Here are the records. Write out exactly the lines between the one holding "## The result" and the one holding "after that write.", inclusive.

╭──

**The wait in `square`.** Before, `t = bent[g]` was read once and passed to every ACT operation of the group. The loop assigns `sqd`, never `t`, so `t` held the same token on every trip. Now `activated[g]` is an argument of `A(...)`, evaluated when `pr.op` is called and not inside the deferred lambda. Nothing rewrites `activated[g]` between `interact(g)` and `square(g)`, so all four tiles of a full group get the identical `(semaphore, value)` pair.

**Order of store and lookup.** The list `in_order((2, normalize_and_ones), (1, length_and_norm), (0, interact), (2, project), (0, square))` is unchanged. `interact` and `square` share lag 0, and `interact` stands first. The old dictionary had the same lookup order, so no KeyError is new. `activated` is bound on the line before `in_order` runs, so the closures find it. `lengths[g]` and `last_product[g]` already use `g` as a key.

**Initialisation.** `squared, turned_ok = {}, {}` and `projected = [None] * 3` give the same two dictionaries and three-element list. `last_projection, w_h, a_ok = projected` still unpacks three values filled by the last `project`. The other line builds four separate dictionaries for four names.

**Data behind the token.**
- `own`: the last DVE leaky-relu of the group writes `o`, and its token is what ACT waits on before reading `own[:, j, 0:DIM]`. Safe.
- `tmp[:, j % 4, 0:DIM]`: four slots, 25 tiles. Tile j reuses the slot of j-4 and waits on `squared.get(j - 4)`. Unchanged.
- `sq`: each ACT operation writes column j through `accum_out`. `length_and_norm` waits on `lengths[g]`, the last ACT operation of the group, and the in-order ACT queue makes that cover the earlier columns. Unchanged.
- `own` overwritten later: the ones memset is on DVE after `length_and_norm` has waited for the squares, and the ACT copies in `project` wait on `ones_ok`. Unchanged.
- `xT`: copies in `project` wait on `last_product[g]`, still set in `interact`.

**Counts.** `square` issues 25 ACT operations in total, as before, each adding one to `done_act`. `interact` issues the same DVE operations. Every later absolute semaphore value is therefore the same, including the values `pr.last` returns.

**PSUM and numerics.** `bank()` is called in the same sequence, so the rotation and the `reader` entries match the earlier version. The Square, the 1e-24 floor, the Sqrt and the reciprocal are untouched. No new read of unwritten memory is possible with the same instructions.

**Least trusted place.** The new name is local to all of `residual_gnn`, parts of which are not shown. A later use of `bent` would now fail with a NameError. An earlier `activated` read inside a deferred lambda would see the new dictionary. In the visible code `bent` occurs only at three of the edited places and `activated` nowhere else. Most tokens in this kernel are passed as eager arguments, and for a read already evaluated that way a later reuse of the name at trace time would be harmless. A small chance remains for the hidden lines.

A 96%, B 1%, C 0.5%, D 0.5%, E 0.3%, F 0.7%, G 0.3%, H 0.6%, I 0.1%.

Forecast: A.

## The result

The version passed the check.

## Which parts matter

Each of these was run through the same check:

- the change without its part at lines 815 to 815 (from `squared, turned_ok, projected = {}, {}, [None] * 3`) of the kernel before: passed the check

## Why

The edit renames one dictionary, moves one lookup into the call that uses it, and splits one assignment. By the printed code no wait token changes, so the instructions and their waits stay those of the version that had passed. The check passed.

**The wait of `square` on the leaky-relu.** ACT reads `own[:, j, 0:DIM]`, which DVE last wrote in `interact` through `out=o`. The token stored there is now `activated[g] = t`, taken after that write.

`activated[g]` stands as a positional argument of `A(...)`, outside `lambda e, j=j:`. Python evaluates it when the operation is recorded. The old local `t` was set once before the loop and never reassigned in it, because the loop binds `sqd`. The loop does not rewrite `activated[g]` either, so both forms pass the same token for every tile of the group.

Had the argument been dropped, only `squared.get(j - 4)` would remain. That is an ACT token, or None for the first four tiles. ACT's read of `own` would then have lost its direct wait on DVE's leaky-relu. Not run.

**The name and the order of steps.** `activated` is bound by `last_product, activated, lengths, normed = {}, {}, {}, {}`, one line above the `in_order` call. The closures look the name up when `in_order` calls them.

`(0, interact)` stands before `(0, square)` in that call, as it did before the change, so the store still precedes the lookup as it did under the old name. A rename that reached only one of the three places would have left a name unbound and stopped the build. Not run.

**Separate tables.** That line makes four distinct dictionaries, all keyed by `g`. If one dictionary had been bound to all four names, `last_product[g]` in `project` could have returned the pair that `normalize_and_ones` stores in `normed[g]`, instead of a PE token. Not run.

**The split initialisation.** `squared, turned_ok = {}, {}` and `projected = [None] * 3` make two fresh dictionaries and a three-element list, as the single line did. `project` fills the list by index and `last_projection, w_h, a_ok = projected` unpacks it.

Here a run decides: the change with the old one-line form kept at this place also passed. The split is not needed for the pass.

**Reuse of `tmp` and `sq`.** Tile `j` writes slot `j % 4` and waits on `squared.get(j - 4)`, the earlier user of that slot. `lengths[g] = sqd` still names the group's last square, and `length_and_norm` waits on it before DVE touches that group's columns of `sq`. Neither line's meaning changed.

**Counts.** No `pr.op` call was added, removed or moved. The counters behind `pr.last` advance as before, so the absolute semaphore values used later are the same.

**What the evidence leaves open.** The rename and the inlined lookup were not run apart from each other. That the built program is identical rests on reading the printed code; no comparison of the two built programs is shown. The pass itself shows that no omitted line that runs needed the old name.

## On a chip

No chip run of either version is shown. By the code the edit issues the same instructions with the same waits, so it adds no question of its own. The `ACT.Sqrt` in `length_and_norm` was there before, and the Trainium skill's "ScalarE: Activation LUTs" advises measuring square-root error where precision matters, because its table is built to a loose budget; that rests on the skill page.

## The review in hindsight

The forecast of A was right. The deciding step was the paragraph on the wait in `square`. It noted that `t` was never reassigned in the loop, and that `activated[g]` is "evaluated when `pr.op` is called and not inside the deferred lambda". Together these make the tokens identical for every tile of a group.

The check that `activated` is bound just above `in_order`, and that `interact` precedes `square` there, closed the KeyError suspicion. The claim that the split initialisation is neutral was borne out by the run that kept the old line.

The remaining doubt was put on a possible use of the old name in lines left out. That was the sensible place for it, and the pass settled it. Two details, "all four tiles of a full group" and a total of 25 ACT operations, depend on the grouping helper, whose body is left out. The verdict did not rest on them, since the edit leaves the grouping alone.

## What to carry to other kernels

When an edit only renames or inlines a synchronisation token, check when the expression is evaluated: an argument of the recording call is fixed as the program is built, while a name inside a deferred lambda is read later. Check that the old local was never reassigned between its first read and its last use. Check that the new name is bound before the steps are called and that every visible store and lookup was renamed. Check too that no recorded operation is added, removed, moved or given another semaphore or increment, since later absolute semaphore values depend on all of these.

╰──
╭──

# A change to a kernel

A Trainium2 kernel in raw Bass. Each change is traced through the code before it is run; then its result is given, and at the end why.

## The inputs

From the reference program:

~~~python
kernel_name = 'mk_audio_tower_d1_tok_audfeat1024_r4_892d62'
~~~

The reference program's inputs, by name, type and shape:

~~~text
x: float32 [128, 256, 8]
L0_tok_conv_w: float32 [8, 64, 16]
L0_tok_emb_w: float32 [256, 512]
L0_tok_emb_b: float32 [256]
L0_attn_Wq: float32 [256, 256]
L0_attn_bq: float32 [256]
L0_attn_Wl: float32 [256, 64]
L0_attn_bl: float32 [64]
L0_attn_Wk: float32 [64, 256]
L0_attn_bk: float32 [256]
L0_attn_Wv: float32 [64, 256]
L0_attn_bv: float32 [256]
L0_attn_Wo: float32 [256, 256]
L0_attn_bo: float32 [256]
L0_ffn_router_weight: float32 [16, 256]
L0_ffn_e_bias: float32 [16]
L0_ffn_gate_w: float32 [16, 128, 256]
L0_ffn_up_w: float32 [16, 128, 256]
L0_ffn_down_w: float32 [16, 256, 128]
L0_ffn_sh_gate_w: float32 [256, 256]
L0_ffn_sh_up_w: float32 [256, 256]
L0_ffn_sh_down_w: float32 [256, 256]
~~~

╰──

**Result below**
## The result

The version passed the check.

## Which parts matter

Each of these was run through the same check:

- the change without its part at lines 815 to 815 (from `squared, turned_ok, projected = {}, {}, [None] * 3`) of the kernel before: passed the check

## Why

The edit renames one dictionary, moves one lookup into the call that uses it, and splits one assignment. By the printed code no wait token changes, so the instructions and their waits stay those of the version that had passed. The check passed.

**The wait of `square` on the leaky-relu.** ACT reads `own[:, j, 0:DIM]`, which DVE last wrote in `interact` through `out=o`. The token stored there is now `activated[g] = t`, taken after that write.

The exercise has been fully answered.